**Work request:**
What is the number of lines in the entries below that include the word "None"? Provide the number only.

(Items listed in a dataset)
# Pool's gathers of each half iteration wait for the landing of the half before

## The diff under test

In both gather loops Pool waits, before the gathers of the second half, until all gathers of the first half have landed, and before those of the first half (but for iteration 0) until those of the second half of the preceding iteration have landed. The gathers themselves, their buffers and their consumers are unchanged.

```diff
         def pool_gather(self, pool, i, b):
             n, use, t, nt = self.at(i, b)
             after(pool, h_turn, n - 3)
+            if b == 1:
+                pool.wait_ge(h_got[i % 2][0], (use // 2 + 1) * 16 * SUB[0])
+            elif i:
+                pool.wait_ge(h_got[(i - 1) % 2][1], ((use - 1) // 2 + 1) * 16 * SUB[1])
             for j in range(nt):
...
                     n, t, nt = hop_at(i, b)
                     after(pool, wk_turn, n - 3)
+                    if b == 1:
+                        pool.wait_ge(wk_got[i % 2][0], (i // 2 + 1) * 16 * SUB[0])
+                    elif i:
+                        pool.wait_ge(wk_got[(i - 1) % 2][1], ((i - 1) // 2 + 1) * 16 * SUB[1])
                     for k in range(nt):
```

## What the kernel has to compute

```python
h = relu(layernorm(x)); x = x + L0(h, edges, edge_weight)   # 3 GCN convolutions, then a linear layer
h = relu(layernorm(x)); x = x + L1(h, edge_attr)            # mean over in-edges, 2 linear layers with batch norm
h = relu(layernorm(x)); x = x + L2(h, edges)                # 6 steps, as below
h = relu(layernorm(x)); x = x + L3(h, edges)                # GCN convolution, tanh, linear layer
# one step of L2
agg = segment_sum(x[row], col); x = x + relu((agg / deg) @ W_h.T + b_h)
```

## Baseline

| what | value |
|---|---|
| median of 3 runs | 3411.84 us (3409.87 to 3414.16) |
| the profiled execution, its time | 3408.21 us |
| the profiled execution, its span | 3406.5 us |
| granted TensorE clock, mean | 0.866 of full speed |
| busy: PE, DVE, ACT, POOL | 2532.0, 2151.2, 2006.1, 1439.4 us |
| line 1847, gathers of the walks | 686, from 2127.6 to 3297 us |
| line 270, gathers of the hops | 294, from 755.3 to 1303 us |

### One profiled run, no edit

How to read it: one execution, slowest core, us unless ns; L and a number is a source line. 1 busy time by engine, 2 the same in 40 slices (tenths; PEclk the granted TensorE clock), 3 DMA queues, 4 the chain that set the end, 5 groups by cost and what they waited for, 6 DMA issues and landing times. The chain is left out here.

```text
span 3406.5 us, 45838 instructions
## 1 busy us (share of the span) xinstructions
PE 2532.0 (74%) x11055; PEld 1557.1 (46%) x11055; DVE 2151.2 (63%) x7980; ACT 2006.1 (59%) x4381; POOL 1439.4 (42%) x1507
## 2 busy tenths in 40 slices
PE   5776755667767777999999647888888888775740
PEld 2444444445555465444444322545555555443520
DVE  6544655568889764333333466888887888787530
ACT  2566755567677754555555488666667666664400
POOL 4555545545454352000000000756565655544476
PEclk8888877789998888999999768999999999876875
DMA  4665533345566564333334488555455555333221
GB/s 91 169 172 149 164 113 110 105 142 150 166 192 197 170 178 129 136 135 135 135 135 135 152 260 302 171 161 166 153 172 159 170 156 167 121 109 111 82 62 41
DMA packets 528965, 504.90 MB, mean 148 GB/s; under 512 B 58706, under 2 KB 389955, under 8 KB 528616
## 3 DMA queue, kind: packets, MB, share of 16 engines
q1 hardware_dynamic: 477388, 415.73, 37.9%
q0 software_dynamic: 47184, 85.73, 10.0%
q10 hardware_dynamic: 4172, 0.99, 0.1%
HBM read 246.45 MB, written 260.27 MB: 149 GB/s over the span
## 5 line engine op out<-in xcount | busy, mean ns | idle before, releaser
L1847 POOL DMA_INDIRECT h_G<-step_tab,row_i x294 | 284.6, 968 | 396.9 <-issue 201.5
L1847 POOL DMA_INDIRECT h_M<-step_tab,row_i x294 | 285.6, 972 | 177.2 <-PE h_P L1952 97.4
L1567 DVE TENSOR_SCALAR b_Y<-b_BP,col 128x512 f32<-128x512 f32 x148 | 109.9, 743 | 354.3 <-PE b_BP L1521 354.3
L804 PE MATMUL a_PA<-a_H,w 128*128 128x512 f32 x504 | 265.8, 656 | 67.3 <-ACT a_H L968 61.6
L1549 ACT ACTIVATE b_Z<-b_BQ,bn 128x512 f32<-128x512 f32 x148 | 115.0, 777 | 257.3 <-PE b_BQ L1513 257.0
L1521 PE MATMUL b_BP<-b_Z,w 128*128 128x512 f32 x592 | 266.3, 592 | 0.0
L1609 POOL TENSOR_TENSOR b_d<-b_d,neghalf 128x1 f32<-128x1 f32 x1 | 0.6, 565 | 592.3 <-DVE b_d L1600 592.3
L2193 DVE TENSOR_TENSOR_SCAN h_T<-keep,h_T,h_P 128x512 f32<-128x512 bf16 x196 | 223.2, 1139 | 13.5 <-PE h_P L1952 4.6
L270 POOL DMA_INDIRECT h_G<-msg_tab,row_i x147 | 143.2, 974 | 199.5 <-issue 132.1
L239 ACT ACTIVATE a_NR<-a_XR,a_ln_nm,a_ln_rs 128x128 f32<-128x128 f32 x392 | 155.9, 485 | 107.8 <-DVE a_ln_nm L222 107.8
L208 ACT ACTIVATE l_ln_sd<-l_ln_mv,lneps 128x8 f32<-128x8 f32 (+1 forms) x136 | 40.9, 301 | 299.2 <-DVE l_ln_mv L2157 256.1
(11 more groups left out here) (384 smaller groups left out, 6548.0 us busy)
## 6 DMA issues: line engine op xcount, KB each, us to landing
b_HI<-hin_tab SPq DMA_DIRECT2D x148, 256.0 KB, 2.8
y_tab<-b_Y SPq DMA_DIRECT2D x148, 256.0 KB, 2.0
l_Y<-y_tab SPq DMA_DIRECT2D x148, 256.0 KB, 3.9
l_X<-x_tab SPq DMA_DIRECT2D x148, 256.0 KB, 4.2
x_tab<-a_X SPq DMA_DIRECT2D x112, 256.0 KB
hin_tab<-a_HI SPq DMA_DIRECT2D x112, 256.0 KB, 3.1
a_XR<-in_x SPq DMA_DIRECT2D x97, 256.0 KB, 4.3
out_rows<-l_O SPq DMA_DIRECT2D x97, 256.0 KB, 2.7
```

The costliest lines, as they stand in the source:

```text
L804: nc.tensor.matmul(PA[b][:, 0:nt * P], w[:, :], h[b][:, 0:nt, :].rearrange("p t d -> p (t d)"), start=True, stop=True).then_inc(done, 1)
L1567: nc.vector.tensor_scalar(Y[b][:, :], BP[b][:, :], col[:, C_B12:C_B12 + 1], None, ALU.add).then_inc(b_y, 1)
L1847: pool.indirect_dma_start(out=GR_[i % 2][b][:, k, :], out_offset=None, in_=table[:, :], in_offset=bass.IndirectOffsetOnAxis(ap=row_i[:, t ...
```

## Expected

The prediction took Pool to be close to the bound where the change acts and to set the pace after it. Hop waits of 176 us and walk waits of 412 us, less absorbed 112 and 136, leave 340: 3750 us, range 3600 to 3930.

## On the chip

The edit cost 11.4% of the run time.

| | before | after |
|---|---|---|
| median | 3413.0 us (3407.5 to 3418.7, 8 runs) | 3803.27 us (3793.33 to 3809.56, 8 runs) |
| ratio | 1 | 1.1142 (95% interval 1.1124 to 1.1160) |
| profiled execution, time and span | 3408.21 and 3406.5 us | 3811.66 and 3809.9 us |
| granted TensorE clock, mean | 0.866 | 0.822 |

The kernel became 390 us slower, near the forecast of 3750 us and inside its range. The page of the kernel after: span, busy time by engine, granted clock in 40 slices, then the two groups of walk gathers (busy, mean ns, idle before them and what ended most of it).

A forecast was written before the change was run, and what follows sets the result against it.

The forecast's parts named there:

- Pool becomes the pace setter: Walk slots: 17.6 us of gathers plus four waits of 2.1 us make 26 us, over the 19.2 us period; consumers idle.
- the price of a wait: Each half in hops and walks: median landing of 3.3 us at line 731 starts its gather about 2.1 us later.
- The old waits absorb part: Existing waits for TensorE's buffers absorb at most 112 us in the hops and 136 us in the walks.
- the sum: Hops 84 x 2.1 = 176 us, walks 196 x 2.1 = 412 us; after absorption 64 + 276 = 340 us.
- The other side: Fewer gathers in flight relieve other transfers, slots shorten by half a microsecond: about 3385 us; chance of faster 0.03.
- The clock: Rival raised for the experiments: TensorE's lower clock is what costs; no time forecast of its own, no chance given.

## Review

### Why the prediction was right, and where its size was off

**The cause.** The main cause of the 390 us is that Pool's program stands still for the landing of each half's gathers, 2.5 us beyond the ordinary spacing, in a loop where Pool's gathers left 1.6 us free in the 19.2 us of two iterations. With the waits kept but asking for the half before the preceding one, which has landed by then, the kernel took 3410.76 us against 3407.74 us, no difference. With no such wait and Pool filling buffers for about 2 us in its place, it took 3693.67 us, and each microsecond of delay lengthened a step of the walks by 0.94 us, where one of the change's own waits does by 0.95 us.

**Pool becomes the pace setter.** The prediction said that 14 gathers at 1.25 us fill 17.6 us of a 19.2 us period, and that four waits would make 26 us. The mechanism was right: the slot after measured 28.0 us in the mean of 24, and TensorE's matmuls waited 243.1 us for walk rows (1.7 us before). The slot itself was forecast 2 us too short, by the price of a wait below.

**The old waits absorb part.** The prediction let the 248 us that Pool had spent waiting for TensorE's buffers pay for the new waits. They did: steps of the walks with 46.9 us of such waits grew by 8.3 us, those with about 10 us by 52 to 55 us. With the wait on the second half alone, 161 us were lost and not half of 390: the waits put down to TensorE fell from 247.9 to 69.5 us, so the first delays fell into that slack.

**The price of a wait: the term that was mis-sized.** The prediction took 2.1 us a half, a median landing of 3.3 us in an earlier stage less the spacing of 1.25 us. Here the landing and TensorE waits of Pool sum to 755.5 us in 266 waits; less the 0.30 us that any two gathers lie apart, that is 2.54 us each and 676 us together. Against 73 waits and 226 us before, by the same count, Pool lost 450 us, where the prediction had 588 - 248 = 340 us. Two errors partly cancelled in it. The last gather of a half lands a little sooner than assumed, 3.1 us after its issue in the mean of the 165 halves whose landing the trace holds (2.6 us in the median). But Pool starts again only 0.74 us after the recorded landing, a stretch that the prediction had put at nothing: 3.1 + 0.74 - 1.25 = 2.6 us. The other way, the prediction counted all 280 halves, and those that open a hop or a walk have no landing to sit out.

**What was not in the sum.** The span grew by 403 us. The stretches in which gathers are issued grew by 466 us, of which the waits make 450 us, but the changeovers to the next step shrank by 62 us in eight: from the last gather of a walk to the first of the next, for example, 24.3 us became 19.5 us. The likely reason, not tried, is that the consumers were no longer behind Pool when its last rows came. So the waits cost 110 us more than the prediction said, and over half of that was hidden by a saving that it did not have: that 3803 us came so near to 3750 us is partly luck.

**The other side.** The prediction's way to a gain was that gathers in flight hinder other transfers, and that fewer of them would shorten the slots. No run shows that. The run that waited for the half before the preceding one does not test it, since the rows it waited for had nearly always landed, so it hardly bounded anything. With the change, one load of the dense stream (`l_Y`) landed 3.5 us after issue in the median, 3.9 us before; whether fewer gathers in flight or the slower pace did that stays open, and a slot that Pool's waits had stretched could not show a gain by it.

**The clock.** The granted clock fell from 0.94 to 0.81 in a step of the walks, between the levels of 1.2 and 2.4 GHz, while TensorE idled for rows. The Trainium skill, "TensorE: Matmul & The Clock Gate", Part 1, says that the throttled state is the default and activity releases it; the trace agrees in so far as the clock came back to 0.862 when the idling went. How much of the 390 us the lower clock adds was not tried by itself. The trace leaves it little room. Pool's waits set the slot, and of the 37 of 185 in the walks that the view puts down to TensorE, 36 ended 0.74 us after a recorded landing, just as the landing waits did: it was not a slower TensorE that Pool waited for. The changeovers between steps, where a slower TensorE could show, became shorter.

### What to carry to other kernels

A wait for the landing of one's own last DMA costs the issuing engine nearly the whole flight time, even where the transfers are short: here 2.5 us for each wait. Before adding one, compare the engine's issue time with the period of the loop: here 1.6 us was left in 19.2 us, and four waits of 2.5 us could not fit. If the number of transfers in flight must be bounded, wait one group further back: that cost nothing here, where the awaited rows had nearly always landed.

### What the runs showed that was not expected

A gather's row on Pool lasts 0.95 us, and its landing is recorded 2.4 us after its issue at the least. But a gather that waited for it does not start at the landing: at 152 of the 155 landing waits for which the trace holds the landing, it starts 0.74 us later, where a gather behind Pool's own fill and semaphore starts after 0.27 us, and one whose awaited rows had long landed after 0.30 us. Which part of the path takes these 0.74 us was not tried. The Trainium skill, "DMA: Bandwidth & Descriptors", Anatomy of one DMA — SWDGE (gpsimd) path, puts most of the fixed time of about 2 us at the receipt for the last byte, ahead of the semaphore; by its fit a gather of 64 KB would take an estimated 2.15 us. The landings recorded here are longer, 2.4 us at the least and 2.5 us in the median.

**The completed task:**
2